I’ve started a Spanish class. You see, I’m a squandered asset.

My parents were Mexican immigrants. When I started school back in sink-or-swim 1958, there existed an opportunity to develop in me proficiency in two languages — a missed opportunity as it turns out. We are missing the same opportunity with thousands of school kids today. We do this essentially because we view Spanish as an affliction to cure rather than a talent to hone.

Assimilation, English immersion in school, television and a voracious appetite for reading did their jobs quite well on me. My parents gave up at a certain point and spoke English to us at home or, when speaking to us in Spanish, allowed us to respond in English, a move they grew to regret.

My English is so proficient that I make a decent living as a columnist and I’m an author as well. And now, well into adulthood, I will be taking yet another Spanish class.

The aim is to move beyond basic conversation and the tug of Spanglish to true literacy — the ability to read, write and converse fluently in Spanish, without stumble, hesitation and the crutch of a Spanish/English dictionary.

And I am ashamed. Ashamed of both my failure to speak, read and write the tongue of my parents as well as I should and the utter waste of public school systems that allow foreign language abilities to go undeveloped.

Bilingual education opponents view people like me as success stories. To a point I agree. English is a noble goal and is, in fact, the goal of bilingual education.

But I think of the cost. I think about what might have been.

A recent report from the U.S. Census Bureau said nearly one-fifth of U.S. school children speak a language other than English at home and that Spanish is that other language for nearly seven out of 10 of these.

Without a doubt, these children present some challenges to our public schools. If we were smarter, however, we’d know that the real challenge is not to cure them of their native tongues but to increase their fluency and literacy in them while teaching English at the same time.

Our unwillingness to do so reveals severe shortsightedness and, despite assertions to the contrary, hostility to other languages. The other day, I sat next to a woman from Switzerland. In her school there, she was taught French, German, Italian and English. What a difference.

Think about the implications for communication, commerce and, simply, our ability to get along with and understand one another if this were to happen here with our two dominant languages, English and Spanish.

OK, but you remember a firm commitment to Spanish. A teacher tried to teach you in grade school.

Yes, I remember that too. I remember that most of the teachers spoke less Spanish than I did. And I’ve noticed that these grade school programs were so instructive that we all speak Spanish, right? Sorry, most Americans are stuck at the como-esta-Usted stage.

What I’m really talking about is ratcheting bilingual education up a notch, not down.
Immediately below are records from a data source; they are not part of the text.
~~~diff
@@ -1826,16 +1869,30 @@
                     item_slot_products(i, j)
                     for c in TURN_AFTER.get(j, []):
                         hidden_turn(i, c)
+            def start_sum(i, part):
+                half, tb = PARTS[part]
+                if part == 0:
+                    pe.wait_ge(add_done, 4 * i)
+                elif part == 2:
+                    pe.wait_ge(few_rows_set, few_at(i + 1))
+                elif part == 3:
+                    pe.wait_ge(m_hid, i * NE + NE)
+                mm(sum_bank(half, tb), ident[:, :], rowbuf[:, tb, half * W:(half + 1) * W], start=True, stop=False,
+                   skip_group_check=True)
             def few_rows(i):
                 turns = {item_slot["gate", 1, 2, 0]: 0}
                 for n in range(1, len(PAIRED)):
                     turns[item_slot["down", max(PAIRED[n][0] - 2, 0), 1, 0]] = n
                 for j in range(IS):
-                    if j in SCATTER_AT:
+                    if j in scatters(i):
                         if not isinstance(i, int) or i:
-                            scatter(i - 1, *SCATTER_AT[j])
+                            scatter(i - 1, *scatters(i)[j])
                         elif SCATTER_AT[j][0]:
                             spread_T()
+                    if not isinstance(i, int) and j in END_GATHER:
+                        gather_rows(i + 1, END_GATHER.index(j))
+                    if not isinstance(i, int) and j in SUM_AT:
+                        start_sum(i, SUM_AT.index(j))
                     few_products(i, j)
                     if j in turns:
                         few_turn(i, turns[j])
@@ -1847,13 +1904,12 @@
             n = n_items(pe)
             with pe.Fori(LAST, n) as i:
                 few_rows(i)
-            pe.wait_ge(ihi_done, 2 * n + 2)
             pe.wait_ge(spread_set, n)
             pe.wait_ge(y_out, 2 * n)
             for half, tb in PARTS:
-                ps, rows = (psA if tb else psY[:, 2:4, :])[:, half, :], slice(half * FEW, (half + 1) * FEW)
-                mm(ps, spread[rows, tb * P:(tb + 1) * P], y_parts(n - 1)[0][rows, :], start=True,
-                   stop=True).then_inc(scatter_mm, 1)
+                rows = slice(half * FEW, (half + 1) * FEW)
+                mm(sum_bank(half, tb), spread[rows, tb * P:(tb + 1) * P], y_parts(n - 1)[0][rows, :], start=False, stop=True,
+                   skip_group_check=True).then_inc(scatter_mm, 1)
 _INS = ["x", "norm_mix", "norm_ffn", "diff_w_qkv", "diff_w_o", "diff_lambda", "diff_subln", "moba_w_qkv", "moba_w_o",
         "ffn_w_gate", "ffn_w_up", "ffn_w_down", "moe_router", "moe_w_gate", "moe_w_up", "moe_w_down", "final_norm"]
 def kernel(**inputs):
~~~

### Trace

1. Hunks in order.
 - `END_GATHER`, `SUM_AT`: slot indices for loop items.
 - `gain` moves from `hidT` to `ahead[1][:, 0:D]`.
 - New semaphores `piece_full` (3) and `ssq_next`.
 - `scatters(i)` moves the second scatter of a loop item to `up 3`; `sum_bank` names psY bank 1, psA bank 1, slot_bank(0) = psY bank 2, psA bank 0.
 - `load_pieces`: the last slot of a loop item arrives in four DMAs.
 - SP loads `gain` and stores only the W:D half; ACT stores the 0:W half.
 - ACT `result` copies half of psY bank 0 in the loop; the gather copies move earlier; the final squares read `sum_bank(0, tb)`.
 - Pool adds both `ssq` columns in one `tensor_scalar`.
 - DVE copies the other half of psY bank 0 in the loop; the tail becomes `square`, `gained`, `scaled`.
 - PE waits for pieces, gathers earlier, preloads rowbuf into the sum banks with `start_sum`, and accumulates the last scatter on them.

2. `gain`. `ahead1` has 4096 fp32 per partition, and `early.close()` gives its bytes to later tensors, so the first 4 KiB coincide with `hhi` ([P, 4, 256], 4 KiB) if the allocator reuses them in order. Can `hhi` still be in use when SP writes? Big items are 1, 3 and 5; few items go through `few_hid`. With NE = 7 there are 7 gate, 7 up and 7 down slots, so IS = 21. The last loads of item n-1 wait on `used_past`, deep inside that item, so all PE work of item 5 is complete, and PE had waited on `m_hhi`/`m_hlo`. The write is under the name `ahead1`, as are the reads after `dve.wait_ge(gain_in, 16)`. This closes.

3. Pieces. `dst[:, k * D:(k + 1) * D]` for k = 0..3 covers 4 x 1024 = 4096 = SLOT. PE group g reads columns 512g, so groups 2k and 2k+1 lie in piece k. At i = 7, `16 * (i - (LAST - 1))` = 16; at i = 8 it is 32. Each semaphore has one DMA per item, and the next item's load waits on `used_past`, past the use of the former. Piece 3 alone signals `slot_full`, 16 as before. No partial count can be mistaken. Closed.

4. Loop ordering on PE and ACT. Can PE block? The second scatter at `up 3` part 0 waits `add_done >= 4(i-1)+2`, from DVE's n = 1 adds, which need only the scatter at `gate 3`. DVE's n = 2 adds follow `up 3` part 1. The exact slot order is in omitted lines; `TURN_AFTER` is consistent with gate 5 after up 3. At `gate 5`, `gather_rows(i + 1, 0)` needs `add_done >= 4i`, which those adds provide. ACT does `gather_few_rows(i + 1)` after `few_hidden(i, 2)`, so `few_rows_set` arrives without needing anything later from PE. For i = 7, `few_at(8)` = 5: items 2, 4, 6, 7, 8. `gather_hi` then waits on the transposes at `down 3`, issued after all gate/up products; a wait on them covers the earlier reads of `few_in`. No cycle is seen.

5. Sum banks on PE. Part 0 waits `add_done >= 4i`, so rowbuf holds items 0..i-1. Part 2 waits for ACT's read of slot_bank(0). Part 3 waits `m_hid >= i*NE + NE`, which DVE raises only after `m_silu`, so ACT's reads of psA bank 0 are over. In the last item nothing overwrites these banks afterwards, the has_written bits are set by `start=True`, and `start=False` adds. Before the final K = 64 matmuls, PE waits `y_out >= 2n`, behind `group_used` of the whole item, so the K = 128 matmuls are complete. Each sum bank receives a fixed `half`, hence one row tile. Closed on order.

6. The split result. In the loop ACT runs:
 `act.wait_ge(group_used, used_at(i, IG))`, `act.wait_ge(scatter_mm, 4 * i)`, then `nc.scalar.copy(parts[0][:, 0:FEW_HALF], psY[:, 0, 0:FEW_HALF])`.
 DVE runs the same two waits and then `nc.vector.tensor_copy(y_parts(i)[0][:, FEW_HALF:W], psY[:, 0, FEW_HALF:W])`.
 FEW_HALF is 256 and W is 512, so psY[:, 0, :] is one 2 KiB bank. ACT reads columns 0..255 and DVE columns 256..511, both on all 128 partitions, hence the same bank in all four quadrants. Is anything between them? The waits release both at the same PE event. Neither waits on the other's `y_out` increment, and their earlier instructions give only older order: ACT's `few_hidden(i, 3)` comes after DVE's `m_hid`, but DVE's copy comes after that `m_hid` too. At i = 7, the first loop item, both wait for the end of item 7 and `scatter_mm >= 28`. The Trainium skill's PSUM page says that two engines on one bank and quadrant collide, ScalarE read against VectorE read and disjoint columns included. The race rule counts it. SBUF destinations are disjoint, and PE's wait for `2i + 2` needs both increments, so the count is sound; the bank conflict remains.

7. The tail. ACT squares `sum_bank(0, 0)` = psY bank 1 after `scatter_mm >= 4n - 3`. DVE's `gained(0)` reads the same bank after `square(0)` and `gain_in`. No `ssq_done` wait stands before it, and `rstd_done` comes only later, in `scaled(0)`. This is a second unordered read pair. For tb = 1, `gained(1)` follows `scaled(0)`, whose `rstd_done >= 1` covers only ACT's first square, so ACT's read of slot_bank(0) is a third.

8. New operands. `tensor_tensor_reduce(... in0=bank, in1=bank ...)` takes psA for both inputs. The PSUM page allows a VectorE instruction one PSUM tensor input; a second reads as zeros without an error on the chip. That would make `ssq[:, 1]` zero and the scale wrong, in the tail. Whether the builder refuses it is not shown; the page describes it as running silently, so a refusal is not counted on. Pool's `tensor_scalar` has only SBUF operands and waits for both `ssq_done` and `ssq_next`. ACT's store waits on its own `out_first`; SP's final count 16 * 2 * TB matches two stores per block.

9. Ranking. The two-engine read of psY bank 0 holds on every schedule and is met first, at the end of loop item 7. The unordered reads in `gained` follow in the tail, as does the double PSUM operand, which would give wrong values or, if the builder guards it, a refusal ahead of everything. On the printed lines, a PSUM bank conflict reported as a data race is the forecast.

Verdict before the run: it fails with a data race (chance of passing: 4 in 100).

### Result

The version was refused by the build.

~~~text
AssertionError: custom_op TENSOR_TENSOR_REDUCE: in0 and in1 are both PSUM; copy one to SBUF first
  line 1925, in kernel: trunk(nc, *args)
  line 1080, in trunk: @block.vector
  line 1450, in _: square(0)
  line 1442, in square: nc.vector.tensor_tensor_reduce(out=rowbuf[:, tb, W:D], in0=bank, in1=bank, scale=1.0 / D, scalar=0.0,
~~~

But two states, Arizona and California, have now banned bilingual education (though it’s interesting to note that bilingual education still seems to be occurring to some degree in both) and other states, notably Colorado and Massachusetts, are considering the same type of initiatives.

The message in such initiatives is certainly not that we value Spanish. Nor is it quality education. If it were, we’d fix bilingual ed, not scrap it.
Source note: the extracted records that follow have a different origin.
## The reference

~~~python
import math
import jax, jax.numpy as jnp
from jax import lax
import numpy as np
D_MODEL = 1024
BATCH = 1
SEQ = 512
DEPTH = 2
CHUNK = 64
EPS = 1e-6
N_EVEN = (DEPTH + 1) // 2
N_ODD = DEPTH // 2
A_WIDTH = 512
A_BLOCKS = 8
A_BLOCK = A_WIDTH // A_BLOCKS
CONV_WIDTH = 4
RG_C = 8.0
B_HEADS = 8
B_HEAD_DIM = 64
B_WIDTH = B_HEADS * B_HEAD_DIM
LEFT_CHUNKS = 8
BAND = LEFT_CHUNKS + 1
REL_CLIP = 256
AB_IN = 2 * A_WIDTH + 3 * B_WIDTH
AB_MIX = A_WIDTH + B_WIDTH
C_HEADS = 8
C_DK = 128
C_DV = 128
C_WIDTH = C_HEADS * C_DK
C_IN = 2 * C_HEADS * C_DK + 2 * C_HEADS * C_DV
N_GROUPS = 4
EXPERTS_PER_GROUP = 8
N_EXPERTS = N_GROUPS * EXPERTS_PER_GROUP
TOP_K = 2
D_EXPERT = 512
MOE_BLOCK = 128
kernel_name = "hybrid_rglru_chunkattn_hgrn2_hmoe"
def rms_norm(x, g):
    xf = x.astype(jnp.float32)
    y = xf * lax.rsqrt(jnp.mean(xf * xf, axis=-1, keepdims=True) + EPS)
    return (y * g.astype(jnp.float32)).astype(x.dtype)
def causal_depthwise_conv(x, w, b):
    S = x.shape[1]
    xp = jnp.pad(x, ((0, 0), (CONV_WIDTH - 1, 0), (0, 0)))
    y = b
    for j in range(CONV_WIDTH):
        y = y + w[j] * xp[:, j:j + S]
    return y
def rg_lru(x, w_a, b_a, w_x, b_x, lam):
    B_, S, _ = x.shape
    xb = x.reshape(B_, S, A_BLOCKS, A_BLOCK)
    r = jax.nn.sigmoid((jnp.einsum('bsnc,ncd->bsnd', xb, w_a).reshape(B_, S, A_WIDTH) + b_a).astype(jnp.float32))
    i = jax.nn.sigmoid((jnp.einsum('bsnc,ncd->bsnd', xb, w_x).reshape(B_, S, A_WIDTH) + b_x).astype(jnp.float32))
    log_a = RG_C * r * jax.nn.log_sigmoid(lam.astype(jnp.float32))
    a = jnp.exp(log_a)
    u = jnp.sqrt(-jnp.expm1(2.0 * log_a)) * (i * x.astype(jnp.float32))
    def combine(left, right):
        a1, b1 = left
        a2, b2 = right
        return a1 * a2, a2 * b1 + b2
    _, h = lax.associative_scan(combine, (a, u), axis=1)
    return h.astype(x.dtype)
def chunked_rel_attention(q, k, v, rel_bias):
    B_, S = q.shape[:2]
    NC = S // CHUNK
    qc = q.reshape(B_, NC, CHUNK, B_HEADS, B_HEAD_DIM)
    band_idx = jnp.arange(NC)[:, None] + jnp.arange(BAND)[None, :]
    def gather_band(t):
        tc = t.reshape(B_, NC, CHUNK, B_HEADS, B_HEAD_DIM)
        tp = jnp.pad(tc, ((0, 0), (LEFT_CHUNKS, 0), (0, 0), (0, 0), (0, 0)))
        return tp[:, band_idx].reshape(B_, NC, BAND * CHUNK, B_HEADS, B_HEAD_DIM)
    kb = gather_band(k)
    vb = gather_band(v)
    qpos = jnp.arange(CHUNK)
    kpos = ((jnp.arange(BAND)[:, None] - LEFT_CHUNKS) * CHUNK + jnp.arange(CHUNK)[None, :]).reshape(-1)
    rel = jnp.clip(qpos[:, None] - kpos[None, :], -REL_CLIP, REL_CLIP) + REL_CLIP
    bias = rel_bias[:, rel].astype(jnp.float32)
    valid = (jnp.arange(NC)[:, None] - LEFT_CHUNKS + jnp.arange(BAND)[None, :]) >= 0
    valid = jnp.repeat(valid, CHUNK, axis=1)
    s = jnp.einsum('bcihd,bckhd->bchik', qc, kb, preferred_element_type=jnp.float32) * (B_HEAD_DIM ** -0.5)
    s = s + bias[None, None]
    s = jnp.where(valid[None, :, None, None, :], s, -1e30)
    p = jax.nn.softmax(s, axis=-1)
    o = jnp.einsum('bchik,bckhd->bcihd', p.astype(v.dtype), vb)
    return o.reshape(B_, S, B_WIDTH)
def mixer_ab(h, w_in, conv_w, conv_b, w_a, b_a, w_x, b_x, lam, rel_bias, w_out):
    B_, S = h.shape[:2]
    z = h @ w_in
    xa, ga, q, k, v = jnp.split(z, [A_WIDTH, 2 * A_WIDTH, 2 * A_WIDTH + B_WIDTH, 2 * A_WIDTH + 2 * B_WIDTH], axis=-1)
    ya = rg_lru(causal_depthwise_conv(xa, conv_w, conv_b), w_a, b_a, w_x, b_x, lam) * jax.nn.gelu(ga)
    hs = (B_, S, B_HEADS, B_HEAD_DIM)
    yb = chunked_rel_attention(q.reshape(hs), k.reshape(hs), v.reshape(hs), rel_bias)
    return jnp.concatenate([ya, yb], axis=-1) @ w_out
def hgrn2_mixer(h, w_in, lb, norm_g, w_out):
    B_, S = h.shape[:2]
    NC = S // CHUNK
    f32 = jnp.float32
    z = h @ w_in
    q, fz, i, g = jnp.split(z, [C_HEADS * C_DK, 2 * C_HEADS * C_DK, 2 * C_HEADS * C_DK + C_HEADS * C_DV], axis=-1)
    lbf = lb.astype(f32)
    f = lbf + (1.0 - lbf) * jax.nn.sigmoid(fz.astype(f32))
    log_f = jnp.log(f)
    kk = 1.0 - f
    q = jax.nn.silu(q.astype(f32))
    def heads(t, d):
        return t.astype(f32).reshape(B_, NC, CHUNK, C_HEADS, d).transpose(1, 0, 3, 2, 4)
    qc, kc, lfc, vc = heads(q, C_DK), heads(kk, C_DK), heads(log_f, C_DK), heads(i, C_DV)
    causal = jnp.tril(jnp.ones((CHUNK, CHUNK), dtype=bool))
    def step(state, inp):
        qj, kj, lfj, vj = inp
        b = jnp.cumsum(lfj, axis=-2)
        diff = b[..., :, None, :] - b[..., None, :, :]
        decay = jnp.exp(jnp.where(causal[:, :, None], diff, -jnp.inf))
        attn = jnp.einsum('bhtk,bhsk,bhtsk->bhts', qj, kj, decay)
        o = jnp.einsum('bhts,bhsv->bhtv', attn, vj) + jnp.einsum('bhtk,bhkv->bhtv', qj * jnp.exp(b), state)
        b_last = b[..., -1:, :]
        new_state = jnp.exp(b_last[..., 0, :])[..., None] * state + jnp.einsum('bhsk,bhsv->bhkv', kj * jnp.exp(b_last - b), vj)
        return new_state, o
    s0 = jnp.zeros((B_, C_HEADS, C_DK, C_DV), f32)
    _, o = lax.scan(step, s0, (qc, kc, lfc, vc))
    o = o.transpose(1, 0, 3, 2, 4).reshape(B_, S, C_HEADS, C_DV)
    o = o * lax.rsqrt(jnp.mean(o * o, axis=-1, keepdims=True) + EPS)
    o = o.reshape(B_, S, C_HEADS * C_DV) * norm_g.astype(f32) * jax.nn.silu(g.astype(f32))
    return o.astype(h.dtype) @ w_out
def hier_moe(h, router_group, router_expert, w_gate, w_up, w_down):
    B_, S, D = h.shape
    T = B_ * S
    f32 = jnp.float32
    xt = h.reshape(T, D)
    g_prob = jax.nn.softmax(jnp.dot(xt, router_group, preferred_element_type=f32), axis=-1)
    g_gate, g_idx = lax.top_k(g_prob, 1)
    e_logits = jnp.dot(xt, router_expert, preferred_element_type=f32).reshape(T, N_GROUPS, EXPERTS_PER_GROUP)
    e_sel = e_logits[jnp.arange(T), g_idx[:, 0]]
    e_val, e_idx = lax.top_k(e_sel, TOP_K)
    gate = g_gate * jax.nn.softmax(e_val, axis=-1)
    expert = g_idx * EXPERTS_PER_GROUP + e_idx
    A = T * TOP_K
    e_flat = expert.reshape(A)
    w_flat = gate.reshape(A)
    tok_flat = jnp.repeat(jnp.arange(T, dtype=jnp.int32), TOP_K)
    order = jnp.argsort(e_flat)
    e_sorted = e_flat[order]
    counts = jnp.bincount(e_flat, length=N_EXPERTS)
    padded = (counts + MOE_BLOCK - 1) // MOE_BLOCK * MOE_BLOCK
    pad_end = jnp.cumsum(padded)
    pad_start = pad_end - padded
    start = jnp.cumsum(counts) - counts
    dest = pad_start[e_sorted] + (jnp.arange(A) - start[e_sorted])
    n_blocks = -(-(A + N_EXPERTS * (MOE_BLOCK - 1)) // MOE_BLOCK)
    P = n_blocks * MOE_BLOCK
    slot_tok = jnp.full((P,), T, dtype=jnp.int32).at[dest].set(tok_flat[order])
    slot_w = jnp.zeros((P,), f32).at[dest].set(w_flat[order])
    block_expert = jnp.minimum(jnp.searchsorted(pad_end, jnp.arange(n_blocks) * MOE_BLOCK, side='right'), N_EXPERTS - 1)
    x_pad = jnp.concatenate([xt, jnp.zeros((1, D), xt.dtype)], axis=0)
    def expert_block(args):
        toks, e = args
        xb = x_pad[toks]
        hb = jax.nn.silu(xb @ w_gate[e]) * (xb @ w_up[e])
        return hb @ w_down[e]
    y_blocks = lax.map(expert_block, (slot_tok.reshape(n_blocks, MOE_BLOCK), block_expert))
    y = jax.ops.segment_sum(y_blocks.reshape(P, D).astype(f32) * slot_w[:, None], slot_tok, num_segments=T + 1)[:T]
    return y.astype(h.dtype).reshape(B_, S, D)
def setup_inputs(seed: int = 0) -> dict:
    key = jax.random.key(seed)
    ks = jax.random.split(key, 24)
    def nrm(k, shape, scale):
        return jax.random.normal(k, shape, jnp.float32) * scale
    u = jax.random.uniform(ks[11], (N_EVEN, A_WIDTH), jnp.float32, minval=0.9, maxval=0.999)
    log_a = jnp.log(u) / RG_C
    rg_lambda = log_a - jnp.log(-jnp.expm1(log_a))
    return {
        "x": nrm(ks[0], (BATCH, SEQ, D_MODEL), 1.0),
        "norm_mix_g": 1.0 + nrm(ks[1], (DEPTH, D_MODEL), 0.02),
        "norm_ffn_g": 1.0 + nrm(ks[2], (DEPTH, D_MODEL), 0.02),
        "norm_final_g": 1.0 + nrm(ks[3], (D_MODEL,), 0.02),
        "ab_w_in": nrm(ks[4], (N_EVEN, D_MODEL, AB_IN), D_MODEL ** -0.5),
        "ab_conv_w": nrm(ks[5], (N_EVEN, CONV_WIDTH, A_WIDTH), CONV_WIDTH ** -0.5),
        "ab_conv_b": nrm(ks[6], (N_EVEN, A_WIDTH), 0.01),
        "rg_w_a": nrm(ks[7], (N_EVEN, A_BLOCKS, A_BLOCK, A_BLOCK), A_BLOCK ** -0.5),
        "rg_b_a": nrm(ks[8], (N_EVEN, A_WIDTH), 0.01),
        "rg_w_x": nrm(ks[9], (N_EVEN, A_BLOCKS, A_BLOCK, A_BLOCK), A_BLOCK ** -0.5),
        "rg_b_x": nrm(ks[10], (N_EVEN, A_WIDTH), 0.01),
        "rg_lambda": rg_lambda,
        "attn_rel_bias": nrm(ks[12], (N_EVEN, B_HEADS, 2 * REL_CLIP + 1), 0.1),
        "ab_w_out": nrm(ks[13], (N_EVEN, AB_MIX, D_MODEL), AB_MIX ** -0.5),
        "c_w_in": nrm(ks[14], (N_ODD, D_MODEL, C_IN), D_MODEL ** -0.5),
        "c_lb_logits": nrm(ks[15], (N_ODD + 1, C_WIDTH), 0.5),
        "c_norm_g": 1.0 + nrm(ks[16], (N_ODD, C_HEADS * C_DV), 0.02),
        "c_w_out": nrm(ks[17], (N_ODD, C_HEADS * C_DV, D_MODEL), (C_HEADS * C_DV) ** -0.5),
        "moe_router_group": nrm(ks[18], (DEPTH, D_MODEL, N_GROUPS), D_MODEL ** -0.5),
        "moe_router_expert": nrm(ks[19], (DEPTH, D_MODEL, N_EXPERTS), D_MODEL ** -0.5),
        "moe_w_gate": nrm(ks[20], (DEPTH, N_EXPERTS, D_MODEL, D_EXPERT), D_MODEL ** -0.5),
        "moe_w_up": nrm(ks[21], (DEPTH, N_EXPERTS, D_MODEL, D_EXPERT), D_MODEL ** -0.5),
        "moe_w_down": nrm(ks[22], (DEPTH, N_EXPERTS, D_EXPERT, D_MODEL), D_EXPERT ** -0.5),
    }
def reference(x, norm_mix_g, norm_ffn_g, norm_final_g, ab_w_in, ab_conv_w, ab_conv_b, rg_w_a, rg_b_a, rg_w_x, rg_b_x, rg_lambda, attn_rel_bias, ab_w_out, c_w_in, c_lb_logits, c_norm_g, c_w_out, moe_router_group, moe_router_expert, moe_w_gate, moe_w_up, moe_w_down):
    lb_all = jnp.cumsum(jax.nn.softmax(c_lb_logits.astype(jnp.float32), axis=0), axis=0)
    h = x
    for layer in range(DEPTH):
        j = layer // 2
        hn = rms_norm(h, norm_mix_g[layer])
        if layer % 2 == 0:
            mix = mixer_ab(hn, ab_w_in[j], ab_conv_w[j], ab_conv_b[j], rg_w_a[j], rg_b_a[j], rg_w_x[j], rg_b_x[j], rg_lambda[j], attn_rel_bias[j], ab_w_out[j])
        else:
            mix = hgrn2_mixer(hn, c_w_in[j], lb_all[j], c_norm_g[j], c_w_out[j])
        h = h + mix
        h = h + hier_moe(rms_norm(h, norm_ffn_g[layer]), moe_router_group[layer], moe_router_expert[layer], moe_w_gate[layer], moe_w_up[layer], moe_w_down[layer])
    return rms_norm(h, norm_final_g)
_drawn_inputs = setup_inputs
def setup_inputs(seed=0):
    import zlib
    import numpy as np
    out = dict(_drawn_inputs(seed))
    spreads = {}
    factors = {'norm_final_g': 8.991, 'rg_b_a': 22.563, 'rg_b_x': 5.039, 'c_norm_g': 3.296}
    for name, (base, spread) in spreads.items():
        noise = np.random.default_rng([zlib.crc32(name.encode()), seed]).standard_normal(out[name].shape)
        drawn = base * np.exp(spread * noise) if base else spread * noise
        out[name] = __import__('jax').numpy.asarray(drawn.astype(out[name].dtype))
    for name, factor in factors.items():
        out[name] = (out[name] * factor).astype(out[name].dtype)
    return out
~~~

Some will argue that if we do what I’m suggesting for Spanish speakers, we should also do so for Asian, Bosnian and French kids here. OK, but the Census says seven of the 10 kids who speak other languages are speaking Spanish. And we’re not sharing that 2,000-mile border to the south of us with French or German speakers.

In dual language classes now existing, the kids are Mexican and just about anyone else who wants to learn fluency in both languages.

School is supposed to be about teaching kids the skills they need to thrive. In Arizona, in the Southwest, increasingly in the United States and throughout the globalized economy, bilingualism is a premium skill.

Now, we only need to rise above our nativist sentiments to get serious about teaching it.